Training the AI Classifier
To train the classifier based on multi-layer perceptron (in other words – an AI neural network)
- we need to represent our input as a CSV file, with each sampled encoded as a feature of rows.
- for this case the data are in the form of CSV files representing features of Jaffna, Azhagi, Combinational transliterated output of input words
- See: files ‘english_dictionary_words.azhagi’ and ‘tamilvu_dictionary_words.txt’ at repo open-tamil/examples/classifier
- each word (represented as features) will also be given training label usually as integer, forming a column data on CSV file (across all samples); typical features encoded for the data file are defined in class Field under file ‘classifier/preprocess.py’;
- Typically the information for each word like number of letters, juries, medics, ayutha letters, vallinams, mellinams, idayinams, first, last and vowels are stored in feature record within CSV.
- We can generate various feature records of the data files by running the code of preprocessor.py
- next we may train the neural network using the Scikit learn API,
- this is key code in ‘classifier/modelprocess2.py’
- first we load the CSV feature vectors into Python as Numpy array for both class-0 (English words) and class-‘1’ (Tamil)
- next we setup scaling of data sets for both classes
- we pick test set, and training set which are key information to getting a good model network and generalized fit
- We import various tools out of scikit learn like input scaler ‘StandardScalar’, ‘train_test_split’ etc for keeping up with good training conventions
- Since we are doing classification both test and training inputs need to be scaled but not the label data
- Next step we setup a 3-layer neural network with ‘lbfgs’ activation function. We can fit this data with X_train data and corresponding Y_train labels
nn = MLPClassifier(hidden_layer_sizes=(8,8,7),solver=‘lbfgs‘) nn.fit(X_train,Y_train)
Y_pred = nn.pred( X_test )
print(” accuracy => “,accuracy_score(Y_pred.ravel(),Y_test)
- The fitted neural network is capable of generating a score (goodness of fit), and immediately serialized into disk for future references; we also output diagnostic informations like,
- confusion matrix
- classification report
- Next we use the training neural network to show the results of a few known inputs.
- Key points for this prediction with ANN are to keep the input transformed as a feature vector before applying it to the classifier input
- Once the training is complete we see results like in item .
Finally we can automatically tell (via a neural network) if computer is a Tamil or English origin word; there is some sensitivity in this decision due to the 10% error.
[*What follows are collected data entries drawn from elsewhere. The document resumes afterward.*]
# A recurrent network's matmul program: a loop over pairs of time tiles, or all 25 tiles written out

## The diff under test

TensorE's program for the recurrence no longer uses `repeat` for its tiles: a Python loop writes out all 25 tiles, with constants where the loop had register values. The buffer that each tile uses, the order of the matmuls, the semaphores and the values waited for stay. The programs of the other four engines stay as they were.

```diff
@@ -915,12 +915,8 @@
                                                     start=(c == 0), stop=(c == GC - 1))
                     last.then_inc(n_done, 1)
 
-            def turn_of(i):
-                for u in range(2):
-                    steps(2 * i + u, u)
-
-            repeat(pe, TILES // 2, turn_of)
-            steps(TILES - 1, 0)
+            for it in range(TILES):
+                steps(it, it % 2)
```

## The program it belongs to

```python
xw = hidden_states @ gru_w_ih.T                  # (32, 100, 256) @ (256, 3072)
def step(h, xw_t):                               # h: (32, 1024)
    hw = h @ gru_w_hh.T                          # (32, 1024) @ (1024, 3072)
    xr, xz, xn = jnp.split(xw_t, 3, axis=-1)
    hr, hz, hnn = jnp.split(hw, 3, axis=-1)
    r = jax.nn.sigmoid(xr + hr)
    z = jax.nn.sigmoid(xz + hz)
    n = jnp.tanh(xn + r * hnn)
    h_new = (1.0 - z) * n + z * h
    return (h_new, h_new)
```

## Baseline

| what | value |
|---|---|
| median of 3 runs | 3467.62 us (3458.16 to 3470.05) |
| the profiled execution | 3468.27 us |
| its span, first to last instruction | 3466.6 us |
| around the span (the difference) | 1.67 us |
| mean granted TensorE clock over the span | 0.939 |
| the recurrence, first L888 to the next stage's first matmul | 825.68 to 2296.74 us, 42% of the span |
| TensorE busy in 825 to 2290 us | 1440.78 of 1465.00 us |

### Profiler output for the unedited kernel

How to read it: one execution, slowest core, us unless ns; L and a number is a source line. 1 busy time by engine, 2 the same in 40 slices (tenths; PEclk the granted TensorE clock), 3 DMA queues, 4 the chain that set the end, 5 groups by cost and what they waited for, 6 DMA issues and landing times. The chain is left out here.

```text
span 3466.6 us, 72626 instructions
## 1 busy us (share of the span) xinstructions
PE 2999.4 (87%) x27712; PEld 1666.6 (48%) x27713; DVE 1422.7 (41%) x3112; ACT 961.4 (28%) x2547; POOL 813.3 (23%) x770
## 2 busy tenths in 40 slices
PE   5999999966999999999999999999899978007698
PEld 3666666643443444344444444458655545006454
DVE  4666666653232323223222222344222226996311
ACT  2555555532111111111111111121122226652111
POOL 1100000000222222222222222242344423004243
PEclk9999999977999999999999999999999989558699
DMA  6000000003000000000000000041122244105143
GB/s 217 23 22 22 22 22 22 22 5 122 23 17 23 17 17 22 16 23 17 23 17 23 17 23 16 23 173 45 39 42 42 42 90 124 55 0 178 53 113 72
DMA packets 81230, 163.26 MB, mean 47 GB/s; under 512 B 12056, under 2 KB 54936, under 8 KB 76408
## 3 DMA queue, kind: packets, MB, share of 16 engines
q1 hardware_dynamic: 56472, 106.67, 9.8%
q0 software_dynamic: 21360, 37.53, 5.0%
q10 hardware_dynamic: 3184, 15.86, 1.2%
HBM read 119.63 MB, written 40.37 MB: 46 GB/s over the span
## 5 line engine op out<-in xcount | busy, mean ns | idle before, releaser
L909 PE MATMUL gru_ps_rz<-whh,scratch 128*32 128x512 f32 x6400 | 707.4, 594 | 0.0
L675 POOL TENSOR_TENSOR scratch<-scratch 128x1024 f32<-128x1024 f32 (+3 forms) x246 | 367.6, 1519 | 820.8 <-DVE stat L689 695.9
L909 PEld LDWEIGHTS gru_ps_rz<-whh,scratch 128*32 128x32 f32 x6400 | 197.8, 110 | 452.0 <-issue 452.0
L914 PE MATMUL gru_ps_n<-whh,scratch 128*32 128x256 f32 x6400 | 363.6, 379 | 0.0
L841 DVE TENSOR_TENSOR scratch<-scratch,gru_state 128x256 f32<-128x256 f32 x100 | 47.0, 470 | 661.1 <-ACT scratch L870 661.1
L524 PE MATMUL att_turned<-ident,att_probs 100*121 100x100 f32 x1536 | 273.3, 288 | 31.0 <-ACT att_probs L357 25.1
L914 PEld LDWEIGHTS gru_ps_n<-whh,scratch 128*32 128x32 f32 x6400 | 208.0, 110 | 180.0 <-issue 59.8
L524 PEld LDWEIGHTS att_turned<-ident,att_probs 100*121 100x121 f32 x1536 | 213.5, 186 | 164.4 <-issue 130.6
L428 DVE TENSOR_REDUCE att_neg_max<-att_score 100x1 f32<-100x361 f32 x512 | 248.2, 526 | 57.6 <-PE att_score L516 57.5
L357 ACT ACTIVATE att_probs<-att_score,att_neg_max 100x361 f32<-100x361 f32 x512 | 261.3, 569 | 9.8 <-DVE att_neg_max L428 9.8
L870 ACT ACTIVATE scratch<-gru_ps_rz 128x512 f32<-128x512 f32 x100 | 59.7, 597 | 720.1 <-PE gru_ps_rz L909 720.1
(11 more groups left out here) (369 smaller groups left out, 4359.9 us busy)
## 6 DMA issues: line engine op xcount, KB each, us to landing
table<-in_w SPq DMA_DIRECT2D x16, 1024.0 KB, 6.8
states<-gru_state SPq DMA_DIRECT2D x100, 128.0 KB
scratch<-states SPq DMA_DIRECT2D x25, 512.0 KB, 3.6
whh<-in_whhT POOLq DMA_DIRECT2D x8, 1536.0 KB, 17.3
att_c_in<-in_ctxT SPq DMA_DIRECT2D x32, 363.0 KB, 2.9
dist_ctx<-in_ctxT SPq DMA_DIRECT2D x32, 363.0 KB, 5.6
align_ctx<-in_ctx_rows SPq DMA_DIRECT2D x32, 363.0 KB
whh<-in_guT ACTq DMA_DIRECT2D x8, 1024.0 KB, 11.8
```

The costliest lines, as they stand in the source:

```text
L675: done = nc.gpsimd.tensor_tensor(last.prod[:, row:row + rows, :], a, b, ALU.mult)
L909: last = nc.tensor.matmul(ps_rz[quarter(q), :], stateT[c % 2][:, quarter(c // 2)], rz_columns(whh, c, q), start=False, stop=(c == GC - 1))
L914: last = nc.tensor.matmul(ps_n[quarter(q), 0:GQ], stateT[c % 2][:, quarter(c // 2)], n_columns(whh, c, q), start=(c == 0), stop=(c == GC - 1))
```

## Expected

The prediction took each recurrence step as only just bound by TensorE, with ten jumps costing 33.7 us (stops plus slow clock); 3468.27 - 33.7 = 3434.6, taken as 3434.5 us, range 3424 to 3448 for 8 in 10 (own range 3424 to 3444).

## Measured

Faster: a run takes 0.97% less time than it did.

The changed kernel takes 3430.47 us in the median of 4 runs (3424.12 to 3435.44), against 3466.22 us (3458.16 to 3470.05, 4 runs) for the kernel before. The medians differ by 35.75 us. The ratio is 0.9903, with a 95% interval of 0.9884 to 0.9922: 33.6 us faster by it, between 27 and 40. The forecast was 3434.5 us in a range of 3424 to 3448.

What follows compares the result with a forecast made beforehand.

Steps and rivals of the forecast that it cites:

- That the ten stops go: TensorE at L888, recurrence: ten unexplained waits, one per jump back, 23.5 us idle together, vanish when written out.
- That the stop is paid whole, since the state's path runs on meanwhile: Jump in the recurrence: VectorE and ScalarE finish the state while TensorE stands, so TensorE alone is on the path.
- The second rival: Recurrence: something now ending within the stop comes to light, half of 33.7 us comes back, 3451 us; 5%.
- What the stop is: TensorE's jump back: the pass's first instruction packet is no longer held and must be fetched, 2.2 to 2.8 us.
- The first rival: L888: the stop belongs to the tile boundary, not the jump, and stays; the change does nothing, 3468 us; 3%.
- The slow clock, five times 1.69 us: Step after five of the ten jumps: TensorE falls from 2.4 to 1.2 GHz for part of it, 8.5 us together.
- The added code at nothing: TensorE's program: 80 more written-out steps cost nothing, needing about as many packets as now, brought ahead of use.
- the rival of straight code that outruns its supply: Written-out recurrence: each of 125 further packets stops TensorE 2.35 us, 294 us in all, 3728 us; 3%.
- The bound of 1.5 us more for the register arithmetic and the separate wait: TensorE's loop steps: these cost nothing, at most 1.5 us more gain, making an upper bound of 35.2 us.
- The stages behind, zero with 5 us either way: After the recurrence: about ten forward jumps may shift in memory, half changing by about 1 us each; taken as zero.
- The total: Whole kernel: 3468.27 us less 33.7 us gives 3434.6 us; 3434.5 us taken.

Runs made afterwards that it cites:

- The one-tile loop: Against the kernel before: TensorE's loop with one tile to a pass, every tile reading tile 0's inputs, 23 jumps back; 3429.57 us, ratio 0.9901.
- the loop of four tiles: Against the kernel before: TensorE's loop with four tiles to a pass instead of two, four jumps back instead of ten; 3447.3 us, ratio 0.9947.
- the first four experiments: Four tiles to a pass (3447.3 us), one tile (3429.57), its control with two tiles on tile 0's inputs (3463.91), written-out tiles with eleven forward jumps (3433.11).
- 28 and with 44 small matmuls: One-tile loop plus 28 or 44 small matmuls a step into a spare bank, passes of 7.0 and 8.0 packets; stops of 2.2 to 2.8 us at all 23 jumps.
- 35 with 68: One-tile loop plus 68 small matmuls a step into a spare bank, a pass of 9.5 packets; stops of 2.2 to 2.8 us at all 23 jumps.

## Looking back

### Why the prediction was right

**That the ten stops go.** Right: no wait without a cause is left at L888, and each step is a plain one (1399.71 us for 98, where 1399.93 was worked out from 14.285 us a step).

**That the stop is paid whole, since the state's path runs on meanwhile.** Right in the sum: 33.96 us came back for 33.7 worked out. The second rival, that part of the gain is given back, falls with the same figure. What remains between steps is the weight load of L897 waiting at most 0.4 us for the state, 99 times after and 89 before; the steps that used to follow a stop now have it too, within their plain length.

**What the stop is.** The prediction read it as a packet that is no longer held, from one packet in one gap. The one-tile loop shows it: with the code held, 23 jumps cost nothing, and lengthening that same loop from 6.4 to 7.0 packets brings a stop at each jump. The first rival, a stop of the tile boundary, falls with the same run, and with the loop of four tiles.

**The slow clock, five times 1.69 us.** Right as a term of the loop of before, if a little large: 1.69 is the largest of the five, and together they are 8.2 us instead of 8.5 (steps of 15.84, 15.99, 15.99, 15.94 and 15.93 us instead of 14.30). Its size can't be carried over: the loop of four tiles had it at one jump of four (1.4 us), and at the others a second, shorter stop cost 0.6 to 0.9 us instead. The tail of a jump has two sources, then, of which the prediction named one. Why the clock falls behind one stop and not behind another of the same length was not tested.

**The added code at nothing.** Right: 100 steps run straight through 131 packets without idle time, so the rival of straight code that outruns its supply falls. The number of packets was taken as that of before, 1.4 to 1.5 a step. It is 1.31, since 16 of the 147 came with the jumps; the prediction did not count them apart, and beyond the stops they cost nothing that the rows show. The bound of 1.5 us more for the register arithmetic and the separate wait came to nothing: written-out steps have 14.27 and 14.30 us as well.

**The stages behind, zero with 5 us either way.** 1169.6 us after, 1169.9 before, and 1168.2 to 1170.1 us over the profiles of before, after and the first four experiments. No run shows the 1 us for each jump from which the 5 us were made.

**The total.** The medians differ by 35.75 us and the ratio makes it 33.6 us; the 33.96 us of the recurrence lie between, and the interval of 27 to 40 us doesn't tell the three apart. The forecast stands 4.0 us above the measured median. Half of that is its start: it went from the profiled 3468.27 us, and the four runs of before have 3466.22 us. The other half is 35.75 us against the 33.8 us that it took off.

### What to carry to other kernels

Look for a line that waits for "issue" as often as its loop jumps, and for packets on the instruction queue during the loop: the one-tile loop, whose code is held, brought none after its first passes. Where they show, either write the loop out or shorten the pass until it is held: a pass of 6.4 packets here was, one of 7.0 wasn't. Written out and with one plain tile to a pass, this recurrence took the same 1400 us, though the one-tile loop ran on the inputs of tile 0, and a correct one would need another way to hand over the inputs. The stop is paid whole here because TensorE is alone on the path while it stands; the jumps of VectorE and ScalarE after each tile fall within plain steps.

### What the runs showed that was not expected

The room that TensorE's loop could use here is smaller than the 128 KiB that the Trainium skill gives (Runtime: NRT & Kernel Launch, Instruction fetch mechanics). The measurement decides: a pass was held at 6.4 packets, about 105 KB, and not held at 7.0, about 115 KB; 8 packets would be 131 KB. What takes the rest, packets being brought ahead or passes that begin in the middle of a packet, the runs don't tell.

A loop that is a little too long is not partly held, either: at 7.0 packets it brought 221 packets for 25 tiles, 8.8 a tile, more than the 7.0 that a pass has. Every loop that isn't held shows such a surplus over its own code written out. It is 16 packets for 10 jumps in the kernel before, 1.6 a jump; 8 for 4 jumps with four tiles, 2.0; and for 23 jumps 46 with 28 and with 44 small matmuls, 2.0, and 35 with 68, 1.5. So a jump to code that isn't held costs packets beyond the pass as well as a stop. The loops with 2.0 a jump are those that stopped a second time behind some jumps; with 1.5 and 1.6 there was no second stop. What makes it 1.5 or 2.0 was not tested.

I have a screenshot of the predictions for various words (feature vectors are written as output as well)
Finally we would like to conclude saying various types of Artificial Neural Network topologies and hidden-layer sizes were used but we chose to stick with simplest. At this time this trained neural network seems like a quite satisfying, and even ready to use for practical purposes.
Scikit-learn provides powerful framework to train and build classification neural networks.
This work has shown easy classification with 10% false-alarm rate (or ~90% classification rate) of various Tamil/English vocabularies and out of training vocabulary sets. The source codes are provided at open-tamil site including the various CSV data etc.
Goodluck, to exploring Neural Networks. Getting beyond 90% in this task seemed hard, and long way to go.